She concluded her season with a strong performance at the second Chinese National Youth Games. She won three gold medals: team, balance beam, and floor exercise. She also won silver in the all-around and on uneven bars, both behind Wei Xiaoyuan, and won bronze on the vault behind Guan Chenchen and Zhang Silei.

== Senior career ==
=== 2020 ===
After the postponement of the 2020 Summer Olympics due to the COVID-19 pandemic, Ou increased expectations for her senior debut by showing upgrades on all four events at an internal test in early September. She notably attempted a balance beam routine with a start value of 7.5, which was more than a point higher than the 6.4 start value of Simone Biles' winning routine at the 2019 World Championships. She also showed a new double-twisting Yurchenko vault and stuck a new Silivas (double-twisting double tuck) on floor to win the internal test ahead of reigning World all-around silver medalist Tang Xijing. However, a knee injury forced Ou to withdraw from the Chinese National Championships a few weeks later.

=== 2021 ===
In July, Ou was selected to represent China at the 2020 Summer Olympics alongside Lu Yufei, Tang Xijing, and Zhang Jin. Due to an Achilles injury, she only competed on the vault, uneven bars, and balance beam during the qualification round where she helped the Chinese team finish third. She did not qualify for any individual finals. In the team final, Ou fell on her double-twisting Yurchenko vault and the Chinese team finished seventh. Ou later competed on the 2021 Chinese National Games, finishing first in floor exercise and team final, and second in the all-around.

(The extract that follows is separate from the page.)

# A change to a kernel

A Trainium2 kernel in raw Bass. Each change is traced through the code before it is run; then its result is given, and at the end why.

She underwent surgery for her elbow and her ankle injuries afterwards and returned to her provincial team to recuperate.

=== 2022 ===
At the Chinese National Championships Ou placed second in the all-around behind Tang Xijing. Additionally she placed first with her team, third on balance beam and fifth on floor exercise. In October, she competed at the World Championships in Liverpool. China placed sixth in the team final, while Ou placed seventh in the all-around and sixth on balance beam after a fall.

=== 2023 ===
At the 2023 Chinese Artistic Gymnastics Championships, Ou qualified into the all around, beam, and floor finals in 2nd, 3rd, and 1st position respectively. She placed second in the all-around final behind Qiu Qiyuan and ahead of Zhang Qingying, as well as first with her team, third on balance beam and fourth on floor exercise after making minor mistakes. In August, Ou compete at the 2021 Summer World University Games in Chengdu, China along with Wei Xiaoyuan, Du Siyu, Luo Huan, and Zhang Jin. She qualified into the all-around, beam, and floor finals in first position. Ou placed first in the all-around ahead of teammate Luo Huan and Japanese gymnast Ayaka Sakaguchi. She also placed first with the Chinese team, and in the balance beam and floor exercise finals. In October, she was selected to compete in Antwerp for the 2023 World Artistic Gymnastics Championships alongside Qiu Qiyuan, Zhang Qingying, Zhou Yaqin, Huang Zhuofan and Wu Ran. She qualified into the individual all around and team finals. Team China finished in 4th place behind the United States of America, Brazil, and France. During team finals, Ou injured her foot on her first event which led her to withdraw from the all around finals.

=== 2024 ===
Ou began her season at the Baku World Cup in Azerbaijan, winning silver on floor exercise. In June she was selected to represent 2024 Olympic Games in Paris alongside Qiu Qiyuan, Zhou Yaqin, Zhang Yihan, and Luo Huan. At the Olympics they placed sixth as a team. Individually Ou finished sixteenth in the all-around and eighth on floor exercise.

== Competitive history ==

Year: Event; Team; AA; VT; UB; BB; FX
Junior
2018: National Championships; 1st place, gold medalist(s)
2019: National Championships; 1st place, gold medalist(s); 3rd place, bronze medalist(s); 3rd place, bronze medalist(s); 1st place, gold medalist(s); 2nd place, silver medalist(s)
Junior World Championships: 2nd place, silver medalist(s); 3rd place, bronze medalist(s); 5; 8; 2nd place, silver medalist(s)
National Youth Games: 1st place, gold medalist(s); 2nd place, silver medalist(s); 3rd place, bronze medalist(s); 2nd place, silver medalist(s); 1st place, gold medalist(s); 1st place, gold medalist(s)
Senior
2020: National Championships; WD
2021: National Championships; 1st place, gold medalist(s); 6
Olympic Games: 7
National Games: 1st place, gold medalist(s); 2nd place, silver medalist(s); 2nd place, silver medalist(s); 1st place, gold medalist(s)
2022: National Championships; 1st place, gold medalist(s); 2nd place, silver medalist(s); 3rd place, bronze medalist(s); 5
World Championships: 6; 7; 6; R3
2023: National Championships; 1st place, gold medalist(s); 2nd place, silver medalist(s); 3rd place, bronze medalist(s); 4
World University Games: 1st place, gold medalist(s); 1st place, gold medalist(s); 1st place, gold medalist(s); 1st place, gold medalist(s)
World Championships: 4; WD
2024: Baku World Cup; R3; 2nd place, silver medalist(s)
Olympic Games: 6; 16; 8
2025: Chinese Nationals; 2nd place, silver medalist(s); 9; 7
National Games: 2nd place, silver medalist(s)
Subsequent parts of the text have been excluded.